In any GPIF waveform, there can only be one flow state, but it can be any of the available non-idle states (S0–S6). The flow state behavior is controlled by a set of registers that are specific to the flow state feature (see the FX2 Technical Reference Manual for flow state register details). One can think of the flow state as being “orthogonal” to one of the GPIF waveform’s states, but it is still the regular decision point logic that is responsible for determining when the flow state should be exited and the normal GPIF waveform behavior continues.

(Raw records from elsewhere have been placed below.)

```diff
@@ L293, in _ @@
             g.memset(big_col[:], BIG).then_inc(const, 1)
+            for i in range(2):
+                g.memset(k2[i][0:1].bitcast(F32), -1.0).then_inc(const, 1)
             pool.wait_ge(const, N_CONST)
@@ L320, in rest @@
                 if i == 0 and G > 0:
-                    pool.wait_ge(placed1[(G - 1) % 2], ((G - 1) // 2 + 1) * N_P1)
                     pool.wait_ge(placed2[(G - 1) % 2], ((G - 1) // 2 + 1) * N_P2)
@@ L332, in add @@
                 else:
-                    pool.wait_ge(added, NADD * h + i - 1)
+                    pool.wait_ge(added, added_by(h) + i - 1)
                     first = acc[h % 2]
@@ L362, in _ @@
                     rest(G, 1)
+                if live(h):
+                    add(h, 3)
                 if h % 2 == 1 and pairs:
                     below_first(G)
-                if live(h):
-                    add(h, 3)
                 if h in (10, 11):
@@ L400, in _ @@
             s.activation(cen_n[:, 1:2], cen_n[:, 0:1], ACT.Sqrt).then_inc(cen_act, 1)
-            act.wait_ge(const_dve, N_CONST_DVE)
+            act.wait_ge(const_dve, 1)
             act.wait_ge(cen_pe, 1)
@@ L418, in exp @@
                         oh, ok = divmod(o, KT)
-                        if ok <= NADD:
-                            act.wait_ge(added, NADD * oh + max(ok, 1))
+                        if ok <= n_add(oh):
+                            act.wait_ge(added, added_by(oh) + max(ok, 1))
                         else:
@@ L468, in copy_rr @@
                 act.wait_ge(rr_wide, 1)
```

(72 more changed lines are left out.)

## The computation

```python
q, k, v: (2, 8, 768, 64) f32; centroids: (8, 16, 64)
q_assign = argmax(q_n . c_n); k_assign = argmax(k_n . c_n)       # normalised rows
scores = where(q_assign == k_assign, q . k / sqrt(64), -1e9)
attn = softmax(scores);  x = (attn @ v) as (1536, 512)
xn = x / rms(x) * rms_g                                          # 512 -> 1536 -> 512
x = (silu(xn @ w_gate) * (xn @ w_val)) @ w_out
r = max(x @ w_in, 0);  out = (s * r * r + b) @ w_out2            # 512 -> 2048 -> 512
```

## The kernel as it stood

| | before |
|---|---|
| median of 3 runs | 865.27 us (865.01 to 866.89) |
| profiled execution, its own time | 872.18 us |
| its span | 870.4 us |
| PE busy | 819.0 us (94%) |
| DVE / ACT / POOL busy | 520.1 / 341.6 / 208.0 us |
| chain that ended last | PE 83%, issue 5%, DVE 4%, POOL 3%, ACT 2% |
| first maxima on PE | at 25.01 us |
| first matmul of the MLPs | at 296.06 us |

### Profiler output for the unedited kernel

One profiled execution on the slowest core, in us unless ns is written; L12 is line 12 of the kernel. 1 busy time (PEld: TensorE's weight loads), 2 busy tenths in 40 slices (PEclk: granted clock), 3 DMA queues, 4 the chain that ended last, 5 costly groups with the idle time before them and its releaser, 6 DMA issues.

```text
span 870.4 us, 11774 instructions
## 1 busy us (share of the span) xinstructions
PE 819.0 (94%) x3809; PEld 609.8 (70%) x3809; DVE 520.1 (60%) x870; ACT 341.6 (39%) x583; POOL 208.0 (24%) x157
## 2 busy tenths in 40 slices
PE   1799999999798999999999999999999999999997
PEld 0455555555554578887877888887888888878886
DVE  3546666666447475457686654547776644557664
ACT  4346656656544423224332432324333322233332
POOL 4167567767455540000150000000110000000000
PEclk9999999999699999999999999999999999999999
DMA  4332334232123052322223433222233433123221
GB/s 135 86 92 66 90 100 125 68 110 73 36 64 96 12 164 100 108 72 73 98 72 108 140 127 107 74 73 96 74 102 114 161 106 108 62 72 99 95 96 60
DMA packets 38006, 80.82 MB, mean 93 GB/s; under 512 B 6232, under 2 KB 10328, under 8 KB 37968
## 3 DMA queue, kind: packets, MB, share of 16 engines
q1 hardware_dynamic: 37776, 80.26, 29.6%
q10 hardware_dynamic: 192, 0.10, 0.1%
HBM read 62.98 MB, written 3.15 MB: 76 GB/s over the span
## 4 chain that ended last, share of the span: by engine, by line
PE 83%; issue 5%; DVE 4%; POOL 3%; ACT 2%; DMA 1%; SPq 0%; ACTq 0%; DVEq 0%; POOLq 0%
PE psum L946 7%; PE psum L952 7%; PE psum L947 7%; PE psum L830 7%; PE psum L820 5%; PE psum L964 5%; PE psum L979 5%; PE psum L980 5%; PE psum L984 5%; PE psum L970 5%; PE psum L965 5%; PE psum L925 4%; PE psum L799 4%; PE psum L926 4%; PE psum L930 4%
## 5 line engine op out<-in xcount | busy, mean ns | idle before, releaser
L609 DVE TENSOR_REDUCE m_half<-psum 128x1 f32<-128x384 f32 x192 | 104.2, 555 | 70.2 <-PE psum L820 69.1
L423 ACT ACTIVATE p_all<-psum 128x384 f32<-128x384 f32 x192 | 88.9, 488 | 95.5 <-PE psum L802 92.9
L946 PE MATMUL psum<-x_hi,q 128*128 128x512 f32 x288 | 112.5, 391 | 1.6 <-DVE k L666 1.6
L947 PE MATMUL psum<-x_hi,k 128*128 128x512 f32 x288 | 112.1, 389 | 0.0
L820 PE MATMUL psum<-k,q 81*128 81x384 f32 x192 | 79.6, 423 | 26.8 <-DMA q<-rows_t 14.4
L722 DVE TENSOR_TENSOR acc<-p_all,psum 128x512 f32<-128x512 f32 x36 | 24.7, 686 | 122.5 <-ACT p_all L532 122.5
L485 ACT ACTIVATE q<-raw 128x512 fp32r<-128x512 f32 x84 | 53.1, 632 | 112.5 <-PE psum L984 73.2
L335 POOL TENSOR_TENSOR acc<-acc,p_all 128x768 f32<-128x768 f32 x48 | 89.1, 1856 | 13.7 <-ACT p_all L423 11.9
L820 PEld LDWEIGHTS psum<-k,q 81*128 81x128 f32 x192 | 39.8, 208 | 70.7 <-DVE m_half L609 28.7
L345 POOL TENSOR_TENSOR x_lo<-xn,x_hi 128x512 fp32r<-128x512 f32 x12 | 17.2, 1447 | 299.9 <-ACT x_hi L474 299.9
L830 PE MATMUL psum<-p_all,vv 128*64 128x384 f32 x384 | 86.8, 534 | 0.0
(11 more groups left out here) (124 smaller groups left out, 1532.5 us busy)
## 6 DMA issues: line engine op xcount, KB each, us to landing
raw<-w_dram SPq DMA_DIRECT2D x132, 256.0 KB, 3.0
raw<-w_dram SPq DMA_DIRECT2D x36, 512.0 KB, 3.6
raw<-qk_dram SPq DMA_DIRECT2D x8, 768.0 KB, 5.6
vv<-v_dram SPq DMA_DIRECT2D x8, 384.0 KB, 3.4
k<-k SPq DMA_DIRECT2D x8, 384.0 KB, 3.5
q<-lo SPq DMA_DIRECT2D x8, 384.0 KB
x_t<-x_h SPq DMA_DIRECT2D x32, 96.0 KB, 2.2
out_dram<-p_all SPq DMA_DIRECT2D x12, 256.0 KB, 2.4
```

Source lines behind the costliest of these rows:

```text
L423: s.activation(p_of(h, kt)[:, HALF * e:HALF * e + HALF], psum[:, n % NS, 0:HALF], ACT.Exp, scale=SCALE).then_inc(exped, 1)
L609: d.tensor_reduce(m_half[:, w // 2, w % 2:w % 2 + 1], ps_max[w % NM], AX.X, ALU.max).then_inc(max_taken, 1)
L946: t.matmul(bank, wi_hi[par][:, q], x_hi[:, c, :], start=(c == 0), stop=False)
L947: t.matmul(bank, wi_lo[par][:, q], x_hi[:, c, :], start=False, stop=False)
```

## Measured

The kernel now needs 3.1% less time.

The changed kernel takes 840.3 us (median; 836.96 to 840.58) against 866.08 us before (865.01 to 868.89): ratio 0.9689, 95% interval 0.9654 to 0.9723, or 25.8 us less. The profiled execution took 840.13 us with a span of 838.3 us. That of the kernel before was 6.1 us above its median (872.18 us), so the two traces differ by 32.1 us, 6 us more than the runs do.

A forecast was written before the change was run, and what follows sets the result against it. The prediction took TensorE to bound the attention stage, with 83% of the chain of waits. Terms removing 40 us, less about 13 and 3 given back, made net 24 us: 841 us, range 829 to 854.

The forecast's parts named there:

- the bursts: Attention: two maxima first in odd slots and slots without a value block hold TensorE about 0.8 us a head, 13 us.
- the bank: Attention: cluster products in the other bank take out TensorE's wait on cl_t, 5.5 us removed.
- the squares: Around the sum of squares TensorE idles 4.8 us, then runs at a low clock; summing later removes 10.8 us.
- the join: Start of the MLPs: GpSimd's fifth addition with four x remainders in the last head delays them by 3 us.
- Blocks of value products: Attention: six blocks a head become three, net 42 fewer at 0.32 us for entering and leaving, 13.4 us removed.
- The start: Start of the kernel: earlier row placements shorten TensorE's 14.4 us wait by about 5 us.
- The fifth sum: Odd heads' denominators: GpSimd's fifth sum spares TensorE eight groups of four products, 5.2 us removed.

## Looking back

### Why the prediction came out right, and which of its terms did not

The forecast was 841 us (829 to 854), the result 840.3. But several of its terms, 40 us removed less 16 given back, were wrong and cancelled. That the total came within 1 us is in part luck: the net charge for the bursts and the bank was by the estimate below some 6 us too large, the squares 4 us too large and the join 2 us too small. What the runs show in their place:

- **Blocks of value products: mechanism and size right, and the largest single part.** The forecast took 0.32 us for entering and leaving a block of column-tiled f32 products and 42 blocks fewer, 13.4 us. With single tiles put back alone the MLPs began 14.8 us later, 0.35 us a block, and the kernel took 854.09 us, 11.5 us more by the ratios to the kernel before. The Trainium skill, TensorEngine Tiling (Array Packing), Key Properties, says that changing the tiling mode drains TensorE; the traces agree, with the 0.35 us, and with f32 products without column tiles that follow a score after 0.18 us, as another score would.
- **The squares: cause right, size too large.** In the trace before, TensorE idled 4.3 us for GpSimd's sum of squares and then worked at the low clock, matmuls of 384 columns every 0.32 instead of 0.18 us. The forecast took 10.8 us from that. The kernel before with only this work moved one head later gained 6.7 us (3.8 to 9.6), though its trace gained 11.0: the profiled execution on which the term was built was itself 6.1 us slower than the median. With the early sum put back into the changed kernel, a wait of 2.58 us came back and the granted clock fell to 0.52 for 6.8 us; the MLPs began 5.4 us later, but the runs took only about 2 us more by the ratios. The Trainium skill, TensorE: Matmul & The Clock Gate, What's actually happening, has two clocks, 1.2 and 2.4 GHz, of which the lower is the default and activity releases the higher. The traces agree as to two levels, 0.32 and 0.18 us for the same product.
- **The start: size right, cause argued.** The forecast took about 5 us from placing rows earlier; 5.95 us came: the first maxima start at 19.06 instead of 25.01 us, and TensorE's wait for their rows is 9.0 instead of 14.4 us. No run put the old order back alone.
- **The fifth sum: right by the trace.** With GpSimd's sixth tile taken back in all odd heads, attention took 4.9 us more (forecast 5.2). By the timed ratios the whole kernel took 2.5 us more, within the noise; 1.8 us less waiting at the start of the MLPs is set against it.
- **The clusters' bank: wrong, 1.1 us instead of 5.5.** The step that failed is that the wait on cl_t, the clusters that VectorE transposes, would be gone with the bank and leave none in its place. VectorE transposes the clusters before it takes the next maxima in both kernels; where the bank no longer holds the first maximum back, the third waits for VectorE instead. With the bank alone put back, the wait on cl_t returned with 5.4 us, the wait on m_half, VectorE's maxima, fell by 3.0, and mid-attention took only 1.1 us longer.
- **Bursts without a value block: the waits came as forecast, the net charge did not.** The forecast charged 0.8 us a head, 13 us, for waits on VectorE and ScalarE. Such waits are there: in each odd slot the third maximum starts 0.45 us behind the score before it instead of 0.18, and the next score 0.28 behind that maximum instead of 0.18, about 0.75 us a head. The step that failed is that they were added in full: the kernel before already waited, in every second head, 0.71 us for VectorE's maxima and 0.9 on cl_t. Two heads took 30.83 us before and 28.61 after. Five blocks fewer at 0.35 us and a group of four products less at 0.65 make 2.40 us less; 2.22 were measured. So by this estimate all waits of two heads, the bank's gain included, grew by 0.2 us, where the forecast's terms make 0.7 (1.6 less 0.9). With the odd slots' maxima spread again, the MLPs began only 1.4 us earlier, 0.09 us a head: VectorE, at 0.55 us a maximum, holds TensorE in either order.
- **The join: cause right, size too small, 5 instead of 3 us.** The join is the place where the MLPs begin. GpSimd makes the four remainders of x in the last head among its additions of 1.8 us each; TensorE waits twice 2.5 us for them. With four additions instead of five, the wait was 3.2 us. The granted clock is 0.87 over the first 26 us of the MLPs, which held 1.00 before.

Another property of the flow state is that it can be programmed to perform a different set of CTLx logic than what is described in the GPIF waveform descriptors themselves. This brings the level of autonomy to another notch. The idea behind the GPIF FIFO Read and Write descriptor programming is to have the read and write control lines assert for the duration of the transaction, thereby allowing data to be moved on every edge of IFCLK. Therefore, a 16-bit interface running at 48 MHz would yield an effective burst data rate of 96 MB/s over the GPIF interface.

The main difference between this FIFO transaction version and the single transaction version is that waveforms 2 and 3 are used (FIFORd and FIFOWr waveforms, respectively) instead of waveforms 0 and 1. RDY5 is used as the GPIF transaction count (GPIF TC) internal expiration flag (TCXpire). The GPIF TC is what is used in the waveform’s decision point logic to determine when to exit out of the flow state and terminate the waveform.

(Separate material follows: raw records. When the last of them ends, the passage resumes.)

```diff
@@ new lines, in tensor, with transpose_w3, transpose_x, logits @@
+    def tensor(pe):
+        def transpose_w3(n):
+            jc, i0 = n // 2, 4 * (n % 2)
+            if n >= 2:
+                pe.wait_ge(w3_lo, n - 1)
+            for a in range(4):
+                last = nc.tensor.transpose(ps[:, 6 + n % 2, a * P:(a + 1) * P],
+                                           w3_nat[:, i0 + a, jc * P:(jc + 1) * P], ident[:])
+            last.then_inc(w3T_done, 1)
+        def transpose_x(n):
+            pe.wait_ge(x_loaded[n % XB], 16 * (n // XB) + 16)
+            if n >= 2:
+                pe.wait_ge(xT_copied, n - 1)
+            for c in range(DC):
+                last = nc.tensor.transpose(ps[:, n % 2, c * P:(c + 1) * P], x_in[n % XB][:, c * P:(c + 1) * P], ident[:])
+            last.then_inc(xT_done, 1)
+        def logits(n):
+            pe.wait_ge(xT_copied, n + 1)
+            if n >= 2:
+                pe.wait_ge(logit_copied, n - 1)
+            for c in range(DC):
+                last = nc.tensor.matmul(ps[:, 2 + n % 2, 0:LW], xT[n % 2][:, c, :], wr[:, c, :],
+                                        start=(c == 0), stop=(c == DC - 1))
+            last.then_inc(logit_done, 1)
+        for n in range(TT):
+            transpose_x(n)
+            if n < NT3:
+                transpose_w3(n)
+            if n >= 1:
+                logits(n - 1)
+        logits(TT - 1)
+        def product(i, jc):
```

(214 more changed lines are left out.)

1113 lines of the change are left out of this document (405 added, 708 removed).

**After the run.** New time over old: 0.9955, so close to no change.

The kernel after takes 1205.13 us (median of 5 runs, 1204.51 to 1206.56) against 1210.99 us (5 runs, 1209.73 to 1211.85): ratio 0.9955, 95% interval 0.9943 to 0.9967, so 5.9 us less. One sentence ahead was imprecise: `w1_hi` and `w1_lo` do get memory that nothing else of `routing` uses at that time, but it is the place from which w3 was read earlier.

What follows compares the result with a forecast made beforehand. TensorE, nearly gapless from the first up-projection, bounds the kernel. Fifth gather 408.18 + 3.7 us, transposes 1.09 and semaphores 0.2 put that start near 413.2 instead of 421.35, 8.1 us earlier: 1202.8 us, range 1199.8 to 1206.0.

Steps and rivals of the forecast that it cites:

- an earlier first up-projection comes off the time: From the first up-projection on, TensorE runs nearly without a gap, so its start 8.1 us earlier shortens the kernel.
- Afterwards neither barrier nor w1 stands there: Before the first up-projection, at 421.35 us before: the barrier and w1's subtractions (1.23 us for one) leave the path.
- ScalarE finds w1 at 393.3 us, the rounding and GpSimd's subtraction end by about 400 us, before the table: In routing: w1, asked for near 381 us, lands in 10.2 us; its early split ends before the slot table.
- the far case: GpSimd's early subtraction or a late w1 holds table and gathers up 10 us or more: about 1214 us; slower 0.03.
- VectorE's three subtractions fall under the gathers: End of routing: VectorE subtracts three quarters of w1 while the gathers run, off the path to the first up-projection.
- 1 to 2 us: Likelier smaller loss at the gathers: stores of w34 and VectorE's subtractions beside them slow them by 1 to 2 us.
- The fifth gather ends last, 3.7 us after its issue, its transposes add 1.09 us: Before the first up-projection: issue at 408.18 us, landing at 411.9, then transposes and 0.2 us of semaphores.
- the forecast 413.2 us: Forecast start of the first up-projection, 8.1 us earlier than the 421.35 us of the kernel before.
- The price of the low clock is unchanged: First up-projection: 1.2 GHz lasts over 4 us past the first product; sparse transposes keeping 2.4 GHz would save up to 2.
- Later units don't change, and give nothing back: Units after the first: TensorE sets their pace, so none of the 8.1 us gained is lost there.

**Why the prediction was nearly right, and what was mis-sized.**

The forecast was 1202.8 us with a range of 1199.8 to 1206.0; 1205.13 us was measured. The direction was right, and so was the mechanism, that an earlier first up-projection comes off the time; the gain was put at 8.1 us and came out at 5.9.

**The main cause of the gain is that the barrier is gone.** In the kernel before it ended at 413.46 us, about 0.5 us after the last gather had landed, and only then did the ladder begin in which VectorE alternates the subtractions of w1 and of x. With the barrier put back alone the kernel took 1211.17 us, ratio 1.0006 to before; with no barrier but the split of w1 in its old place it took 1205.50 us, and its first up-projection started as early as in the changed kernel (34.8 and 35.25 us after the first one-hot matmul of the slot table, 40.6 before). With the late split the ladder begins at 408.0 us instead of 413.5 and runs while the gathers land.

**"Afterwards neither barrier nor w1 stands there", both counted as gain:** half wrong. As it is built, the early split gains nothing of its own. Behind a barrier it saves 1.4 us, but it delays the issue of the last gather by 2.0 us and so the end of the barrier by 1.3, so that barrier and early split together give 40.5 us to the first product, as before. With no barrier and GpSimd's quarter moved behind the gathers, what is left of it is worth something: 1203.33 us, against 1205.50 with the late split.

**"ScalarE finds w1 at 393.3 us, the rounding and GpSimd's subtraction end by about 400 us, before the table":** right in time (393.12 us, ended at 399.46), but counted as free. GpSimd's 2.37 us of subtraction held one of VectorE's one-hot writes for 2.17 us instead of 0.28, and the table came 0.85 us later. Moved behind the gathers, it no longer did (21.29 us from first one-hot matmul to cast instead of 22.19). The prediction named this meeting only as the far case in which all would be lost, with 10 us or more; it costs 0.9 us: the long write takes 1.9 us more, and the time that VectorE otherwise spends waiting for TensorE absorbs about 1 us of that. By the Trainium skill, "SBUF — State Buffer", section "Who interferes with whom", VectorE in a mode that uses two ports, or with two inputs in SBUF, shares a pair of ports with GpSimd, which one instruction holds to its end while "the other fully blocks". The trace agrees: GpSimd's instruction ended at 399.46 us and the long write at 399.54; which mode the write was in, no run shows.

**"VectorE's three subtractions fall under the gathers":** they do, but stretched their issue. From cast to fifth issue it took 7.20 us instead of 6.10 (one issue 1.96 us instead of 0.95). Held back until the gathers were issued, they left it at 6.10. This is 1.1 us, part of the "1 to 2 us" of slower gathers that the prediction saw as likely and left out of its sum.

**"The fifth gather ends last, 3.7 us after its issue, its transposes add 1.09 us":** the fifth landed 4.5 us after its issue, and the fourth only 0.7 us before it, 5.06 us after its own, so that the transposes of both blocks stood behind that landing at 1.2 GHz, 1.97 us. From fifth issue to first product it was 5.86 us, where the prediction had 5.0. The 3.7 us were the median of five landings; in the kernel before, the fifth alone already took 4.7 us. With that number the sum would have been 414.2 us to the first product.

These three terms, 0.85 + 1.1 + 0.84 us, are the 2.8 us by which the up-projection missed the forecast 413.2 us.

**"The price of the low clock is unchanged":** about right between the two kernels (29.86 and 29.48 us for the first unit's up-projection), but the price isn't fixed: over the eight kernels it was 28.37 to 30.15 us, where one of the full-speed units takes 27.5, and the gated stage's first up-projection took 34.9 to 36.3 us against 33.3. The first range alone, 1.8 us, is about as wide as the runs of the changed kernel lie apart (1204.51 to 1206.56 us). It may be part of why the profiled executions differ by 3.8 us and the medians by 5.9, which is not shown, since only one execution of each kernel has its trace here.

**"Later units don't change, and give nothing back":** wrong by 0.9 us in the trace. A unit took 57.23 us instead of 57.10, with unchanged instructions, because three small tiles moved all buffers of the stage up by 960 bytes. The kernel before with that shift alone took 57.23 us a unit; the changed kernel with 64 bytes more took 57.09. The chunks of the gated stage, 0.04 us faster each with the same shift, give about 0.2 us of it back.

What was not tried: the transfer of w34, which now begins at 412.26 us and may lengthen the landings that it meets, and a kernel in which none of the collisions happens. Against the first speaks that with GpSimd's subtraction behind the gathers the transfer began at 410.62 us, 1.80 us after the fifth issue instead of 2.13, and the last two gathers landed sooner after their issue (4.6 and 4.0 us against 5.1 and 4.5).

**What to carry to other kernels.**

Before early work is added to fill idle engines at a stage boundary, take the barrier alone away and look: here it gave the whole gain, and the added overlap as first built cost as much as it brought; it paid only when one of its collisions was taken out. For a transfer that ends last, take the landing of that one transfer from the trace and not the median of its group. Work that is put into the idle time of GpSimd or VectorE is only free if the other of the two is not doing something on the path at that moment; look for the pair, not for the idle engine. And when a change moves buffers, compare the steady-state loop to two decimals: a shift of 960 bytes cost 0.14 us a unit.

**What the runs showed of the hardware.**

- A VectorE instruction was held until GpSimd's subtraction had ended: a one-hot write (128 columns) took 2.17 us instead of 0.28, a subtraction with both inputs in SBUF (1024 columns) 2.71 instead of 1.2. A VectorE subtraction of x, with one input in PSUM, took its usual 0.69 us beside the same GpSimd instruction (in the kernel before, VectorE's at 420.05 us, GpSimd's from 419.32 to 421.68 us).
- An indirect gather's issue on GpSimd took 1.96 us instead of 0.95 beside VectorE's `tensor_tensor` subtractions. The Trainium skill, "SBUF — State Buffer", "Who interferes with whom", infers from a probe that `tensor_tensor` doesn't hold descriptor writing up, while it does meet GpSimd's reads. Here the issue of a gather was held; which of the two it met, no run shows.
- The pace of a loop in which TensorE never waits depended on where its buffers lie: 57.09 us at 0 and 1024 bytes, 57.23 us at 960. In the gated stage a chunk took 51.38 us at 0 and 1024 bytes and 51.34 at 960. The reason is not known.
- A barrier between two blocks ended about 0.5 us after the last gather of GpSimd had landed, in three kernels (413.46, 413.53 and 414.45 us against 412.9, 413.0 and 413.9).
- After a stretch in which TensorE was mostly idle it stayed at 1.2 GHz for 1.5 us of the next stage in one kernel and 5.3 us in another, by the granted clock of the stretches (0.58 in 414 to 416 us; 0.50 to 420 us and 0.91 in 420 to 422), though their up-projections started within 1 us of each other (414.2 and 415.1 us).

Figure 16.  Block Diagram for FIFO Transactions
 

Figure 16 shows the set-up of the block diagram and the naming conventions of the CTLx and RDYn signals (same as the single transaction example). Figure 17 below shows waveform 3, which characterizes the behavior of the FIFO Write waveform.


Figure 17. FIFO Write waveform in GPIF Designer

In this FIFO Write waveform (waveform 3) we see that S0 is a period of inactivity, followed by S1 which is designated as the flow state. The decision point logic in S1 looks at the GPIF TC to determine when to terminate the waveform by branching to the IDLE state. As previously mentioned, the flow logic in S1 then takes over to throttle data on and off the bus and manipulate the CTLx lines. The flow state registers are set up by selecting the various flow state parameters, accessed by right clicking on the S1 state trace.

In order to set up the flow state for both FIFO reads and writes, a set of global GPIF and flow state registers are first initialized. The values are taken from a FlowStates[36] array in gpif.c, generated by GPIF Designer.

    (Note: The FlowStates array, in GPIF.c, could be re-declared as FlowStates[4][9], for simplicity.  The first 9 elements contain the FlowState register values for waveform 0.  The next 9 elements contain the FlowState register values for waveform 1, etc.  Therefore, FlowStates[19] is the same element as FlowStates[2][1].)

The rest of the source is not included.